Open TheLinuxNinja opened this issue 3 years ago • 1 comments

I know that snapper users will undo what snapper does and do things a different way with an alternate subvolume layout, but this is in regards to the default install of snapper.

To reproduce: Install Arch using BTRFS. My particular layout looks like this:

ID 256 gen 78 top level 5 path @
ID 258 gen 70 top level 5 path @home
ID 259 gen 70 top level 5 path @root
ID 260 gen 16 top level 5 path @srv
ID 261 gen 55 top level 5 path @cache
ID 262 gen 78 top level 5 path @log
ID 263 gen 74 top level 5 path @tmp
ID 264 gen 13 top level 5 path @libvirt
ID 266 gen 17 top level 256 path var/lib/portables
ID 267 gen 18 top level 256 path var/lib/machines

My subvolume '@' subvolumeid 256 is mounted to /

Then run snapper to create a root config: snapper create-config /

You get an additional subvolume layout like this:

ID 269 gen 74 top level 256 path .snapshots
ID 273 gen 44 top level 269 path .snapshots/1/snapshot

Since the subvolume is '.snapshots' and is a subvolume of the '@' subvolume where '/' lives, there is no mountpoint to monitor.
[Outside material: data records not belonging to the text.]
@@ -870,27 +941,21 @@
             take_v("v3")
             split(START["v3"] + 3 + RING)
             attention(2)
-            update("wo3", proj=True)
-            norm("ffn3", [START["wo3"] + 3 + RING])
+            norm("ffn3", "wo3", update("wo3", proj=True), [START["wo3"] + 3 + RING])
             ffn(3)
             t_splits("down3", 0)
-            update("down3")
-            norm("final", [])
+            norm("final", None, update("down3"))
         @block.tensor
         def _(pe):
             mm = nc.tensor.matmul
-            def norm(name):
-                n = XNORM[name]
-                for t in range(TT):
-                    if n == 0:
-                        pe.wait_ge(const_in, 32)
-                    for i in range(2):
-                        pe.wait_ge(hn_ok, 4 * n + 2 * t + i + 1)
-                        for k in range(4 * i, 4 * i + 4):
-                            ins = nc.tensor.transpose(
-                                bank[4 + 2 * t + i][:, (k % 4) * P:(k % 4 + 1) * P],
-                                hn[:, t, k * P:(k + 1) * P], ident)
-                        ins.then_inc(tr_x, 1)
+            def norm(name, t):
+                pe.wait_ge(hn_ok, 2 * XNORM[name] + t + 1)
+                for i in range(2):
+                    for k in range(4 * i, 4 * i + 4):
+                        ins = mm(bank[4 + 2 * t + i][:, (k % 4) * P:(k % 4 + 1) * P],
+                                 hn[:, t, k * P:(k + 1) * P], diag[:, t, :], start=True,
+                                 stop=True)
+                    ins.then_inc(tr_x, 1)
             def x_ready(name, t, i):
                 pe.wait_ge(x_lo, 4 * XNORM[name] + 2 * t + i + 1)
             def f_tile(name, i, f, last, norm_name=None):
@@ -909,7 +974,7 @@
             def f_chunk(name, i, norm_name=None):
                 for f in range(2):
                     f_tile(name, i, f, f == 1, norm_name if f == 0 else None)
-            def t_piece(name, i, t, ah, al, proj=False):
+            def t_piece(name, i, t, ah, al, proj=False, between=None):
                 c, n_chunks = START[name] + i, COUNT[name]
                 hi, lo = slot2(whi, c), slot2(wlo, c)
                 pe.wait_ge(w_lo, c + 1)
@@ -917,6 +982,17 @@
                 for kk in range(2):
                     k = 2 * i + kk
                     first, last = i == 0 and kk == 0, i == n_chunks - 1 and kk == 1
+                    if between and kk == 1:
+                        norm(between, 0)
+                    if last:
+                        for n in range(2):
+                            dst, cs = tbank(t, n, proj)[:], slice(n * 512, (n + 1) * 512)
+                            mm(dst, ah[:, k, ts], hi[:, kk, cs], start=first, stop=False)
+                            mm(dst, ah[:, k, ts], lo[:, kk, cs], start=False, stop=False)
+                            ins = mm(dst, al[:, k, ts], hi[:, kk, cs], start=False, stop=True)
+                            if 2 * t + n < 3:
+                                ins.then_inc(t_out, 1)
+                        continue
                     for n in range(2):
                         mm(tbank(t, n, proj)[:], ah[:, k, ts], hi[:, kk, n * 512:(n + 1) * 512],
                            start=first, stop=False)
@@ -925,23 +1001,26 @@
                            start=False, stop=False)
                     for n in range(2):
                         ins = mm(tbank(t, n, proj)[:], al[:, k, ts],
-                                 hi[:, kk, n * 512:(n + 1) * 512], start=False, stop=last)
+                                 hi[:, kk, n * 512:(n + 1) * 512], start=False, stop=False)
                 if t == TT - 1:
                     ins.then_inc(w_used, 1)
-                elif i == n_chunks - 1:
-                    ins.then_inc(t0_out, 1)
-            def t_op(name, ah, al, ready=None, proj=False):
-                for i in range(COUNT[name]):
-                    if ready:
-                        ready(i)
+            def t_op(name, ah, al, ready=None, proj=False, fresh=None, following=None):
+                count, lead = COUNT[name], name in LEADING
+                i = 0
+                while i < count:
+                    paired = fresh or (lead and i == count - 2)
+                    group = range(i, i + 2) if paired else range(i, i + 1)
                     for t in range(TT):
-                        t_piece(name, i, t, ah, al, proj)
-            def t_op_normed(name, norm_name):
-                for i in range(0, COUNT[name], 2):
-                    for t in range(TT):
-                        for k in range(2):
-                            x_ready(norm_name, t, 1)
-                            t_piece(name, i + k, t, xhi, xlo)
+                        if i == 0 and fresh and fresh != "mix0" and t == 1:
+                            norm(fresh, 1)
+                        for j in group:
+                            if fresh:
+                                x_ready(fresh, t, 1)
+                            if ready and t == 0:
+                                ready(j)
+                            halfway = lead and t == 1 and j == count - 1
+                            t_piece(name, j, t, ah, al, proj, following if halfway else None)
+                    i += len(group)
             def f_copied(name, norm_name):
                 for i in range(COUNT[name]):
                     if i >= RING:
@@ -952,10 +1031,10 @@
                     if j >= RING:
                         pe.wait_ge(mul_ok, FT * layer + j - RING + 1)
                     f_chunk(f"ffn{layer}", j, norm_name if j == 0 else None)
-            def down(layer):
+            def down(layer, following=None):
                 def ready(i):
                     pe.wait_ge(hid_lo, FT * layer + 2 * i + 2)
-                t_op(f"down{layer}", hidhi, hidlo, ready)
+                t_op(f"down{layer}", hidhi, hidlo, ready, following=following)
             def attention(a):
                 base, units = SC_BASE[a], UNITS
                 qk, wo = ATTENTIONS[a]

So, the command: systemctl start grub-btrfs.path

Results in: A dependency job for grub-btrfs.path failed. See 'journalctl -xe' for details.
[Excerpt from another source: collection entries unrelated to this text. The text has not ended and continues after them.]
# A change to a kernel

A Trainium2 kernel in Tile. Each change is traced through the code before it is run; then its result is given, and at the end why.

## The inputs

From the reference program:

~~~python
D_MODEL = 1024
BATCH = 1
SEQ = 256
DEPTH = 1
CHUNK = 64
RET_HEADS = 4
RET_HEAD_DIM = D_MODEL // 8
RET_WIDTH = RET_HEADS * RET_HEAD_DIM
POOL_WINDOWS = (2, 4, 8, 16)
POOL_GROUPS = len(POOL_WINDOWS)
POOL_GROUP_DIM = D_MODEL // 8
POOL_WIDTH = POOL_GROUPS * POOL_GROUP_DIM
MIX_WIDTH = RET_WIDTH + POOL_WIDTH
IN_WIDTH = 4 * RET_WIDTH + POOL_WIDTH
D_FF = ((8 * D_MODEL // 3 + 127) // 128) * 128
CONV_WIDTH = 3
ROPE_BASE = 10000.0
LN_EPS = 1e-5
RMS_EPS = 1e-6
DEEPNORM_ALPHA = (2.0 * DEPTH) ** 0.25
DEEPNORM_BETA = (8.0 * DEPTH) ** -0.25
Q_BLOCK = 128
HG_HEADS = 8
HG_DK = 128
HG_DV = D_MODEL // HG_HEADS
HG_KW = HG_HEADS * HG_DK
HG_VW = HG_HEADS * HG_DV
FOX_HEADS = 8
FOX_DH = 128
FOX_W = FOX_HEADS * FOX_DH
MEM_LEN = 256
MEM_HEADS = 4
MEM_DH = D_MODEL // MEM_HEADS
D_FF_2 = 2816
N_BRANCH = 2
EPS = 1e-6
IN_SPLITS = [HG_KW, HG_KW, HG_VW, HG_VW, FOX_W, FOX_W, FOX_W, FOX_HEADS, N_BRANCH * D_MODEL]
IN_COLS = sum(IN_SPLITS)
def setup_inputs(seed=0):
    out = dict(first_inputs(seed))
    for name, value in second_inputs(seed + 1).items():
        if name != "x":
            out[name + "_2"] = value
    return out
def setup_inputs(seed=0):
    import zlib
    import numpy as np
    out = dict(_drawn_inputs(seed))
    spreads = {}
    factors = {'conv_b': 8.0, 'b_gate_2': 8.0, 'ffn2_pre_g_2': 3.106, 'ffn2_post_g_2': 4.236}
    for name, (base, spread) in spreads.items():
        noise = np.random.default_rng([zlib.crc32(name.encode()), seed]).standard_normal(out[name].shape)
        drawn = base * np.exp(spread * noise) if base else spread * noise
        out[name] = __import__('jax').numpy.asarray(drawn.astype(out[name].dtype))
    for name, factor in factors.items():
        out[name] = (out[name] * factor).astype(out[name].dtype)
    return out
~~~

Adding a separate entry to /etc/fstab isn't going to work, either. I know how to work around this by renaming the subvolume and mounting it in /etc/fstab, but this should probably be addressed.
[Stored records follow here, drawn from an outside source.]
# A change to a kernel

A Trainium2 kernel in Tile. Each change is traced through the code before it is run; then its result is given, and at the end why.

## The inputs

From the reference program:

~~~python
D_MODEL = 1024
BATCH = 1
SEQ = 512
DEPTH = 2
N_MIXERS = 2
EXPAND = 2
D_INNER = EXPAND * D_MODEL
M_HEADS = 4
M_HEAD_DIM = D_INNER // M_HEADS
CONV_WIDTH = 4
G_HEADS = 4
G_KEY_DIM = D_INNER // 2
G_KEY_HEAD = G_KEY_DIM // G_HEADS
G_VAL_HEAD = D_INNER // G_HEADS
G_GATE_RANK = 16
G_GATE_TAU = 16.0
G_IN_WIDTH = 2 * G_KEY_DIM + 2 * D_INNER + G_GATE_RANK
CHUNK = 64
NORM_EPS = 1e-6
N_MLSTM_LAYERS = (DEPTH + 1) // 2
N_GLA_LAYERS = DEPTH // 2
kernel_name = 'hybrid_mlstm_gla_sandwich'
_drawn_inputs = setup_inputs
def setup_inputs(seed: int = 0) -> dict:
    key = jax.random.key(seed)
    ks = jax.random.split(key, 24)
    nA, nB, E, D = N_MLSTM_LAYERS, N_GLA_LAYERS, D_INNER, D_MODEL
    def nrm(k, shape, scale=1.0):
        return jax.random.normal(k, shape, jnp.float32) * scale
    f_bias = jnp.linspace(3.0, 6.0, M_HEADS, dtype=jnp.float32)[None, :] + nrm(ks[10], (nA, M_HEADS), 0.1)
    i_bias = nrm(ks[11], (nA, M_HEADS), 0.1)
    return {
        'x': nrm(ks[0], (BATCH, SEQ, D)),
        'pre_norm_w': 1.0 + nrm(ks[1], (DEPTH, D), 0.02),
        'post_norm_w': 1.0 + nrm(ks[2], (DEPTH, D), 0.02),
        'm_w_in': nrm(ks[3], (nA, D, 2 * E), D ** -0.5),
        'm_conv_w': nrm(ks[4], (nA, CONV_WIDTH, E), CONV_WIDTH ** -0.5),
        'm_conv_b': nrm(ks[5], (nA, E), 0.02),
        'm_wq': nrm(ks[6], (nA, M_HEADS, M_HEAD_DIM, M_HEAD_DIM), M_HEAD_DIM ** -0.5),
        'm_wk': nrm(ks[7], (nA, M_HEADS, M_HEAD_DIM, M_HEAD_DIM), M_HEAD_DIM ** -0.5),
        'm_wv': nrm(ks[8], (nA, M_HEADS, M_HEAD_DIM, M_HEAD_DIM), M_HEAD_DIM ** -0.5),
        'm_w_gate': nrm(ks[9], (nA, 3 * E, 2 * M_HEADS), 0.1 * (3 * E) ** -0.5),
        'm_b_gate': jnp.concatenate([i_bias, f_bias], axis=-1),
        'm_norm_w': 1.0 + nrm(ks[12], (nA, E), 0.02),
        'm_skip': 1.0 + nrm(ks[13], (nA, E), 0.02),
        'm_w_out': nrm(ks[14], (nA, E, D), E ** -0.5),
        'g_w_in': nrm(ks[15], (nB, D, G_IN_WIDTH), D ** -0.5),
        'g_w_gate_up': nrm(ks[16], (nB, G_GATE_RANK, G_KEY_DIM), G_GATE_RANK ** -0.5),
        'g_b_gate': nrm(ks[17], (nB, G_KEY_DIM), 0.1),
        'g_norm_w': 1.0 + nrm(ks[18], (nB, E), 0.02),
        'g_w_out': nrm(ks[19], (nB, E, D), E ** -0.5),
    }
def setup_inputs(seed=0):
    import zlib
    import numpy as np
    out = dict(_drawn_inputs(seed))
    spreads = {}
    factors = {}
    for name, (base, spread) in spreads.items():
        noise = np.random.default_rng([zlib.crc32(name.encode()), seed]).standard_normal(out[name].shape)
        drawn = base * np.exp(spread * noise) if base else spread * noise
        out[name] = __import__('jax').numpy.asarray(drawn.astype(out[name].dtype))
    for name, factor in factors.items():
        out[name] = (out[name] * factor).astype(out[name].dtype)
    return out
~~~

TheLinuxNinja avatar Oct 28 '21 20:10 TheLinuxNinja

To be fair, I don't like the way snapper keeps the snapshots mounted, and I don't like the default layout. I'd rather they not be mounted in the filesystem tree at all, but at least they are read-only.

To workaround this issue:

Mount the subvolid 5 to /mnt mv the /mnt/@/.snapshots to /mnt/@.snapshots so subvolid 5 becomes the parent and the subvolume is renamed to @.snapshots mkdir /.snapshots add the /etc/fstab entry to mount it at /.snapshots mount -a finally umount /mnt

This seems to be a good workaround.

TheLinuxNinja avatar Oct 28 '21 21:10 TheLinuxNinja

hey,

this thing is rather stale, but just wanted to tell you I updated the daemon with the latest PR. No need for systemd to watch mountpoints. Just watches the directory where snapper stores its snapshots for new things to appear.